NHS England elective planning guidance confirms mammoth GP A&G task

NHS England has confirmed plans for this year’s 10% increased elective activity target to be predominantly achieved through increased GP advice and guidance (A&G).

The plans were first revealed in draft guidance seen by Pulse last month, which set out that GP A&G ‘could contribute an estimated six percentage points’ towards the target of ‘over 10% more’ activity.

Final NHS England elective recovery planning guidance published yesterday enshrined the plans, including that the number of pathways ‘completed in primary care with the support of specialist advice’ without onward referral will be monitored through a new dataset – the Elective Recovery Outpatient Collection (EROC).

It said that further guidance on this monitoring approach is available on NHS England’s FutureNHS planning platform.

The guidance added that local commissioners will also be monitored against the target of a ‘minimum’ 25% reduction in the following up of outpatients by March next year.

They should plan how they will redeploy released capacity, including to ‘increase conducting A&G in co-ordination with primary care’, it said.

A&G involves GPs accessing specialist advice by telephone or IT platforms, rather than referring patients for a hospital investigation.

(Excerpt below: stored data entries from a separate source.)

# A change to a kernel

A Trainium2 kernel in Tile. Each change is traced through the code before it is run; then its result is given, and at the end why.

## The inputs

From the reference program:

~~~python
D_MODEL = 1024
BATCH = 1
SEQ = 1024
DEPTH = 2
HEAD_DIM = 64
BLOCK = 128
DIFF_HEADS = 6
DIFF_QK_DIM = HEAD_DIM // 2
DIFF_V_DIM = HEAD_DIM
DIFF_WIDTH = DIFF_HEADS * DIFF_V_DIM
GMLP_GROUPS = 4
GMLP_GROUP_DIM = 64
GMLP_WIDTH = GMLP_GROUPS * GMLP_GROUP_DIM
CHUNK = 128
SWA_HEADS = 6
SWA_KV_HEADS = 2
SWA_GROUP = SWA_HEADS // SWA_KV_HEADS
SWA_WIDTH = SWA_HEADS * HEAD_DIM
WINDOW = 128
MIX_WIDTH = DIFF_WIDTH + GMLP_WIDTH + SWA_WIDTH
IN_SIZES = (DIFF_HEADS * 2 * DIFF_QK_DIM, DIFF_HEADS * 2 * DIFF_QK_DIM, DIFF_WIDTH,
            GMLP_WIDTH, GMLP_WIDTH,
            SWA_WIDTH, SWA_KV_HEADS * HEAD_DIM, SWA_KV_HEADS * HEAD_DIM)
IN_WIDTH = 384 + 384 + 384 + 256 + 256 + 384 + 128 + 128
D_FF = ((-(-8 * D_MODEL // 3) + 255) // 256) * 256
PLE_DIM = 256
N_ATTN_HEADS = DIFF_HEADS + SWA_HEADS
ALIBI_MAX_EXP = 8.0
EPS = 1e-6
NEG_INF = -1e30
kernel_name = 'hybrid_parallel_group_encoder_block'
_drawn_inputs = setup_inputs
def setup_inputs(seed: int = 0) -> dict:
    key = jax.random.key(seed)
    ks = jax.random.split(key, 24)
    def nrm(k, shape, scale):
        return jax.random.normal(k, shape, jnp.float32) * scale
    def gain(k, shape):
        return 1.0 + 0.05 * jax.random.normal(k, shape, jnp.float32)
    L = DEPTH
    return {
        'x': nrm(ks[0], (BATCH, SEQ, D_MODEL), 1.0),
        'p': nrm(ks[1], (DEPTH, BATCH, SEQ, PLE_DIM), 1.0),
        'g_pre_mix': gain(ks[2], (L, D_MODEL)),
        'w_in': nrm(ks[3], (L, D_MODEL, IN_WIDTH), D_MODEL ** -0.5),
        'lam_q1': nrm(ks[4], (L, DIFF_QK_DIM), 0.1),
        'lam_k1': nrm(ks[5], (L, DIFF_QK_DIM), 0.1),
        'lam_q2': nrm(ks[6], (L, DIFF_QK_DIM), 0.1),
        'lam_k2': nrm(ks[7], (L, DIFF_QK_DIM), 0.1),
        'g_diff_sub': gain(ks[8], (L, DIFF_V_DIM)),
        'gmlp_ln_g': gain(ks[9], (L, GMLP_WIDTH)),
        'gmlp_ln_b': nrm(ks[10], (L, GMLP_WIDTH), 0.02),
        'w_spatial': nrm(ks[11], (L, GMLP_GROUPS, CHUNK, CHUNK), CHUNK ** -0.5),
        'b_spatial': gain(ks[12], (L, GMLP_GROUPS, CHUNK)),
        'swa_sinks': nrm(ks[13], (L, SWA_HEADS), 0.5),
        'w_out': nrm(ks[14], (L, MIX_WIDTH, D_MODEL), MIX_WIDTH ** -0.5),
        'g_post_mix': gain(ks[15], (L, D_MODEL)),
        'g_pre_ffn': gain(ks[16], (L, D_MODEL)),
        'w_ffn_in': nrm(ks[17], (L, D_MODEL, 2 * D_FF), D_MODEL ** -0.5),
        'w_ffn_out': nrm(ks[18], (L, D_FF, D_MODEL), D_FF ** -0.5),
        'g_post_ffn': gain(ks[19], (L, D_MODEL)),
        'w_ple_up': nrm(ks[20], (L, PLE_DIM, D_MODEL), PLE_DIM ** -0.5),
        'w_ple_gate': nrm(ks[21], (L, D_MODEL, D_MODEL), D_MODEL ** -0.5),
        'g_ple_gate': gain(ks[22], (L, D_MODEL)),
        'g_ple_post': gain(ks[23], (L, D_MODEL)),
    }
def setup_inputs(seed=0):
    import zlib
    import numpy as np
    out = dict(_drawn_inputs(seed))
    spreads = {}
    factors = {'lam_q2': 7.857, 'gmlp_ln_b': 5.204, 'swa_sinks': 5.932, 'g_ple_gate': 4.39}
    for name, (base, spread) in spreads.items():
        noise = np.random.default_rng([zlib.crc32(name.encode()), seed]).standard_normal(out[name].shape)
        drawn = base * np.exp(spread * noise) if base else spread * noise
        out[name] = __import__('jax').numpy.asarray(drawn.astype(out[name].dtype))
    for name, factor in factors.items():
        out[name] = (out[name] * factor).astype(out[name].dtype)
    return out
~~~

The guidance also added that local commissioners and providers should consider how ‘optimal referral management will happen’.

It said that plans must demonstrate ‘an ongoing commitment to the clinical validation and prioritisation programme, including the conduct of three-monthly reviews for patients waiting over 52 weeks and at least weekly reviews for those waiting longer than 62 days on a cancer pathway’.

However, it remains unclear who will be responsible for managing and validating waiting lists, with GPs previously told they could be asked to review hospital waiting lists for elective care.

And the guidance set out that local commissioners should ‘review of primary and secondary care operating principles’ to ensure patients are offered a choice of providers ‘at the point of referral into elective pathways’ via a ‘shared decision-making conversation’.

It added that primary care networks could be responsible for supporting patients who are waiting for elective care.

It said: ‘Systems should consider what additional support or services for patients on the elective pathway is available through local voluntary and community groups. 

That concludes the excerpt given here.